Drilling Non-Ferrous Aerospace Alloys: 6061, 7075, and Titanium

6061-T6 Aluminum: Fast, But Watch the BUE

6061-T6 is one of the most drillable aerospace alloys — soft, thermally conductive, and free-cutting by most metal standards. It supports high surface speeds and aggressive feeds. Standard starting parameters for HSS in 6061: 200 to 300 SFM, 0.005 to 0.010 IPR feed for 3/8" diameter, scaling proportionally. CNC production drilling in 6061 commonly runs at 400 SFM or higher with carbide tooling.

The dominant failure mode in 6061 is built-up edge (BUE) — aluminum's tendency to cold-weld to the drill edge under cutting pressure, forming a deposit of aluminum on the rake face and margins. The BUE changes the effective cutting geometry, increases cutting forces, and eventually tears away in chunks that damage the real cutting edge. The result is a poor bore finish and accelerated drill wear even though the material is soft.

Solutions for BUE in 6061: high-helix drills (35-40 degree helix) with polished flutes — the high helix evacuates chips faster so they don't compress and weld. Cutting fluid with good lubricity (cutting oil or high-concentration soluble oil). TiAlN or bright-finish coatings on the drill — uncoated tools show more BUE than polished or coated equivalents. And running at the upper end of the recommended speed range rather than the lower end — at higher speeds, the chip formation is more adiabatic (heat stays in the chip) and less adhesive.

Hole quality in 6061 with proper setup is excellent. Ra 63 or better in the bore is routine. Diameter accuracy within 0.001" of nominal. Deburring requirements are minimal with sharp tooling and correct feed — the chips peel cleanly rather than forming the rolled burr that appears with wrong geometry or dull tools.

7075-T6 Aluminum: Higher Strength, Different Rules

7075-T6 is significantly stronger than 6061 — about 83,000 PSI tensile strength versus 45,000 for 6061 — due to higher zinc, copper, and magnesium content. It's the primary structural aluminum for aerospace applications where weight is critical: wing spars, bulkheads, high-stress fittings. It's also harder to drill well.

The strength difference means higher cutting forces for the same cross-section, more heat generated, and more abrasive wear on the drill because the harder second-phase particles in 7075 act as abrasives during cutting. Reduce speed to 150 to 250 SFM for HSS (or 300 to 400 SFM carbide), keep feed at 0.004 to 0.008 IPR for 3/8" diameter.

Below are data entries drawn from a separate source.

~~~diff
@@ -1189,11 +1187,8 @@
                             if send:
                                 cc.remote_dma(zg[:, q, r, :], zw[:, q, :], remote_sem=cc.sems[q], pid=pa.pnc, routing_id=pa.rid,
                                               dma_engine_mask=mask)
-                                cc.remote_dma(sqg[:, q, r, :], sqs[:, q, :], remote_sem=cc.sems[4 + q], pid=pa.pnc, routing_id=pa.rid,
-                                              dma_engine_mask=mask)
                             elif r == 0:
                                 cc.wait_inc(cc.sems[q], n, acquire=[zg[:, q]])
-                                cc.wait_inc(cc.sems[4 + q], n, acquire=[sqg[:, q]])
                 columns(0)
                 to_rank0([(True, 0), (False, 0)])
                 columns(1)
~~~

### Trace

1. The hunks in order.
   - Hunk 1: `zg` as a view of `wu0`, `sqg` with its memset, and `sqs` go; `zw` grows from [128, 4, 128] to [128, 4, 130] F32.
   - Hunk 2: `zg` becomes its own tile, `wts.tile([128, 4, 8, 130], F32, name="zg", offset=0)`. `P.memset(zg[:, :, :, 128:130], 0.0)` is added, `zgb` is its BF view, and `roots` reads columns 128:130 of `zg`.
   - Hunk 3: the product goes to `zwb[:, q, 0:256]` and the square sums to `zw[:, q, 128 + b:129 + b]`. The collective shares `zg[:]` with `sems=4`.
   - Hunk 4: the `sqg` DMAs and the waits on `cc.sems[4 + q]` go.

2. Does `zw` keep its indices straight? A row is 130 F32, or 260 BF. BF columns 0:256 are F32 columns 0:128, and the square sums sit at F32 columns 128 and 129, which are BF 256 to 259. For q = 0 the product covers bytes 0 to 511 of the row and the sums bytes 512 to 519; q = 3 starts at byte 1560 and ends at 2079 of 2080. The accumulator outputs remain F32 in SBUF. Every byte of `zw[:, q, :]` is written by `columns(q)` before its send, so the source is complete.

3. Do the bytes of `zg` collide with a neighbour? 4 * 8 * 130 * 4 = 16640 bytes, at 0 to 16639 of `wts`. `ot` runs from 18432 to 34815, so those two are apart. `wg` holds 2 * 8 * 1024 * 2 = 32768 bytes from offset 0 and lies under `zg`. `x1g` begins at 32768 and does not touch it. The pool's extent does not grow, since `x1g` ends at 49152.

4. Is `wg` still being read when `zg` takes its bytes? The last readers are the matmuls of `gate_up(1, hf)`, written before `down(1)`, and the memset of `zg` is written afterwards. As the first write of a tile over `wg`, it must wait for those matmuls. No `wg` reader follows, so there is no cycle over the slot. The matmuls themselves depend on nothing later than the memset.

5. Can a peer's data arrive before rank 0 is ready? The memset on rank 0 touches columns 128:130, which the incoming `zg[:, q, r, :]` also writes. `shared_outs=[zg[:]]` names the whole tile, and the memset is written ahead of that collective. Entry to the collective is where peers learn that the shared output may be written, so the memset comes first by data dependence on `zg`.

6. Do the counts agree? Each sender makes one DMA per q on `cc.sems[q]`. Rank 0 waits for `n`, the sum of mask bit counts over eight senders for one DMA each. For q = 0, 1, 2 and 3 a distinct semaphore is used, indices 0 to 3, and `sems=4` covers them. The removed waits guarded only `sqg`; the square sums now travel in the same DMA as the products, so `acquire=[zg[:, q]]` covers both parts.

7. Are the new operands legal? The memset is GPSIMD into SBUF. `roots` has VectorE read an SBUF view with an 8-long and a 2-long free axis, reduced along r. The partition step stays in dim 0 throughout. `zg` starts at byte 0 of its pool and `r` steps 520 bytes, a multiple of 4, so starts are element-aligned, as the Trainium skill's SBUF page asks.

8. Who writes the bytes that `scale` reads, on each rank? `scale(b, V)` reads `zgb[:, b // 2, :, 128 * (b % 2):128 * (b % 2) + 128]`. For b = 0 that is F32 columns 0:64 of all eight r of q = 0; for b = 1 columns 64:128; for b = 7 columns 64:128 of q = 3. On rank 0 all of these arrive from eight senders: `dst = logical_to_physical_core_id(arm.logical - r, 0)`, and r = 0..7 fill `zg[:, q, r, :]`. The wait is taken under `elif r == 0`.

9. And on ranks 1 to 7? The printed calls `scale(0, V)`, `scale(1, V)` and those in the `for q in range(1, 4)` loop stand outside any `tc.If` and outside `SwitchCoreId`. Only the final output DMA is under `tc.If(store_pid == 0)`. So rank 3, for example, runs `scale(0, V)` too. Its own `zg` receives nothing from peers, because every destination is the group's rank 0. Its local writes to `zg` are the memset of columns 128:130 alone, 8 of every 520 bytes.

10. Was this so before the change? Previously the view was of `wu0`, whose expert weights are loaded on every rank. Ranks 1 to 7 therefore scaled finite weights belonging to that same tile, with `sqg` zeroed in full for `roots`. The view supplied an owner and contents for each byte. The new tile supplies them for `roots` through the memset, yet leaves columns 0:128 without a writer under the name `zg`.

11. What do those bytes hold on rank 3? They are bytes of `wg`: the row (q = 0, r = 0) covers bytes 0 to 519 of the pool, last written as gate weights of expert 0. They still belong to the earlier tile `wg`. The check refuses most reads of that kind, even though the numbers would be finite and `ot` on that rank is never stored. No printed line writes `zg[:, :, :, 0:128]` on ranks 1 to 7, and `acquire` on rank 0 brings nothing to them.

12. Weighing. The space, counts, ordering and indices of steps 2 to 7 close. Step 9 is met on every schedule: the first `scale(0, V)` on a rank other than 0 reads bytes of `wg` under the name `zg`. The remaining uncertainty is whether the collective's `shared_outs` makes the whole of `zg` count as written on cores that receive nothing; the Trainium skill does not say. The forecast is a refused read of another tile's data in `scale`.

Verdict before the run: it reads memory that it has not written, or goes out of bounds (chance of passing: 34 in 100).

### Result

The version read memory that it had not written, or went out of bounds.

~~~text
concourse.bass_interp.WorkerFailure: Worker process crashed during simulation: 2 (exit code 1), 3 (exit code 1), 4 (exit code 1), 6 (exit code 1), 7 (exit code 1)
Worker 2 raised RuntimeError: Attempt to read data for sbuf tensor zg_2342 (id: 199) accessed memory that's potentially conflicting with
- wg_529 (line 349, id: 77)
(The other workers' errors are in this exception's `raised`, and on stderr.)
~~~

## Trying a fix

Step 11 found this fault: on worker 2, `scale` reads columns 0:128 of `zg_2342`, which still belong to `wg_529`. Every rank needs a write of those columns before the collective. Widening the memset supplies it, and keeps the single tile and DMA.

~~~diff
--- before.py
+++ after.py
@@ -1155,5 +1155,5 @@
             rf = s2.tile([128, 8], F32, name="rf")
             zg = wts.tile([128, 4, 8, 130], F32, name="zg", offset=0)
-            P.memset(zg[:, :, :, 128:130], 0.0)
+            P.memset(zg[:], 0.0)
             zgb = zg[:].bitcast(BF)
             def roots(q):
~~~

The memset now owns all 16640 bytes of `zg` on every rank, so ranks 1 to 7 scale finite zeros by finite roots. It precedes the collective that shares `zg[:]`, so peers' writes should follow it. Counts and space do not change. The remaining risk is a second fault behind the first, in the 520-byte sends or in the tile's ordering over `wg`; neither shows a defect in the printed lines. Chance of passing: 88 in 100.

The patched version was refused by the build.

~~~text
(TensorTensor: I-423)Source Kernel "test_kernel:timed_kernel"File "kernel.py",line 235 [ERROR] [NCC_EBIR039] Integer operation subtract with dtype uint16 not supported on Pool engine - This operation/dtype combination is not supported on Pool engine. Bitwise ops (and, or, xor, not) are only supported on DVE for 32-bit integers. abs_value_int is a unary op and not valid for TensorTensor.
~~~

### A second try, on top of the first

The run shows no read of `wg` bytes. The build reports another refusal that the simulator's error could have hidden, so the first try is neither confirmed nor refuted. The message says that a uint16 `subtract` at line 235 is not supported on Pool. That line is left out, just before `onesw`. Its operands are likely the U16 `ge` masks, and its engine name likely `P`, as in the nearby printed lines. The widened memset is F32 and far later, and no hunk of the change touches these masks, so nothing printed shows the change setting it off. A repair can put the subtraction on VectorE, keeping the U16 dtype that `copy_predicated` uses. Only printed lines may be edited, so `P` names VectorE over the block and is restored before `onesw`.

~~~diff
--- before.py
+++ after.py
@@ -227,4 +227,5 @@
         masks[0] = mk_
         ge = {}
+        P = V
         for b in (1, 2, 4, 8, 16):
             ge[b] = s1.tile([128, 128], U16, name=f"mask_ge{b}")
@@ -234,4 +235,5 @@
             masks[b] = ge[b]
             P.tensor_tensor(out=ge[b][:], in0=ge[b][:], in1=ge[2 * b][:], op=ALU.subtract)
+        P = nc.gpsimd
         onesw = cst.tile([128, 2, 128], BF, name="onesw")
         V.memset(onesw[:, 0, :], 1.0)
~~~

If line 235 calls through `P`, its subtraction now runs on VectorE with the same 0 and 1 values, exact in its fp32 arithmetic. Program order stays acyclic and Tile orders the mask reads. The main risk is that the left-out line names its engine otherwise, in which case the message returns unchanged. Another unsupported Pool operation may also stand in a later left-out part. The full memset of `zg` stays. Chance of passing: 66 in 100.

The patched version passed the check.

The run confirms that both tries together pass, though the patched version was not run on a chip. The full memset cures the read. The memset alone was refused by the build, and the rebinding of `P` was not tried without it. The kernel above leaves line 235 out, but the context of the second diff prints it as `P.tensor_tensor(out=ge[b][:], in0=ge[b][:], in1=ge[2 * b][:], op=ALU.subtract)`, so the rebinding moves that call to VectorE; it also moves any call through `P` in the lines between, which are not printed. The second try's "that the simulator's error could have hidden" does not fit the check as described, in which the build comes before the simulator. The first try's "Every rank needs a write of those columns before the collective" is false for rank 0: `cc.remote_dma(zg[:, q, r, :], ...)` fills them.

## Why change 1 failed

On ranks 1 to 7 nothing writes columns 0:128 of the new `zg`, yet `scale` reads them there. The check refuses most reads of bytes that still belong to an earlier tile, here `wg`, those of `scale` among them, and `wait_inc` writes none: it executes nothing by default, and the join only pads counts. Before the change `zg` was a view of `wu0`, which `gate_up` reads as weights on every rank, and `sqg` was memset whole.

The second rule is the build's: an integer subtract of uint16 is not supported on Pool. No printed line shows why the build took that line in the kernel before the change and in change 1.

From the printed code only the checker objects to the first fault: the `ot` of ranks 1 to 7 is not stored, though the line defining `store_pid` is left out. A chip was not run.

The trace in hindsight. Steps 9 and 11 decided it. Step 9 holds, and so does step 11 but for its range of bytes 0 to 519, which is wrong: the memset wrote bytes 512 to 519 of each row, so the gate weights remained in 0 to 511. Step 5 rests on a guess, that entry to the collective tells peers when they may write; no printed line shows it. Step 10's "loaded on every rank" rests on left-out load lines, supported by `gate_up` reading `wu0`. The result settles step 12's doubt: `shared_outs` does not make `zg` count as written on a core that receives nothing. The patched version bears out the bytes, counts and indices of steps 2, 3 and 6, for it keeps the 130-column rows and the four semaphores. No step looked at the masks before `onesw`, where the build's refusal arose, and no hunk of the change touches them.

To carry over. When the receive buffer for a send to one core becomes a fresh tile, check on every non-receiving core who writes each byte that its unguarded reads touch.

BUE is less of a problem in 7075 than 6061 — the higher alloying elements reduce the tendency to cold-weld to the tool. However, abrasive wear on the margins is more significant. Drills that last 500 holes in 6061 might run only 300 in 7075 under identical conditions. High-helix geometry still preferred, but the priority shifts from BUE prevention to maintaining sharp margins.

Coolant is more important in 7075 than 6061. The harder material generates more heat, and thermal softening of the HAZ in 7075 workpieces affects fatigue life — a concern in aerospace structural applications. Machine the part with adequate flood coolant to control heat input and minimize any thermal effects on the material immediately surrounding the holes.

Titanium Grade 5 (Ti-6Al-4V): The Hard Case

Titanium Grade 5 is the most common aerospace titanium alloy — strong, corrosion-resistant, and biocompatible. It's also one of the most challenging drilling materials in common shop use. Three properties make it difficult: very low thermal conductivity (about 1/6 of steel), strong tendency to work harden, and high chemical reactivity with tool materials at elevated temperatures.

Thermal conductivity: most heat generated in cutting steel goes into the chip and workpiece and conducts away from the cutting edge relatively quickly. In titanium, the heat stays concentrated at the tool edge because the material can't conduct it away. Temperatures at the cutting edge in titanium can be 300 to 400 degrees higher than in steel at the same SFM. HSS softens and fails quickly at these temperatures; even carbide suffers accelerated diffusion wear.

Work hardening: similar to stainless steel, titanium work hardens significantly in the layer just ahead of the cutting edge. Light feeds allow the tool to ride on this hardened layer rather than cutting below it. This is why the "go slow and easy" instinct is wrong for titanium — you need feeds that penetrate below the work-hardened zone.

Starting parameters for Ti-6Al-4V with M42 cobalt HSS: 20 to 30 SFM (barely turning), 0.003 to 0.005 IPR feed for 3/8" diameter, full flood coolant at maximum available pressure, peck drilling mandatory above 2xD depth with 0.5x diameter peck depth. With solid carbide and through-spindle coolant: 50 to 80 SFM, slightly higher feeds. The slower speeds feel inefficient, but running titanium at steel speeds destroys drills in 5 to 10 holes versus the 50 to 100 holes achievable with disciplined parameters. Patience in setup and operation pays directly in tooling cost and production reliability.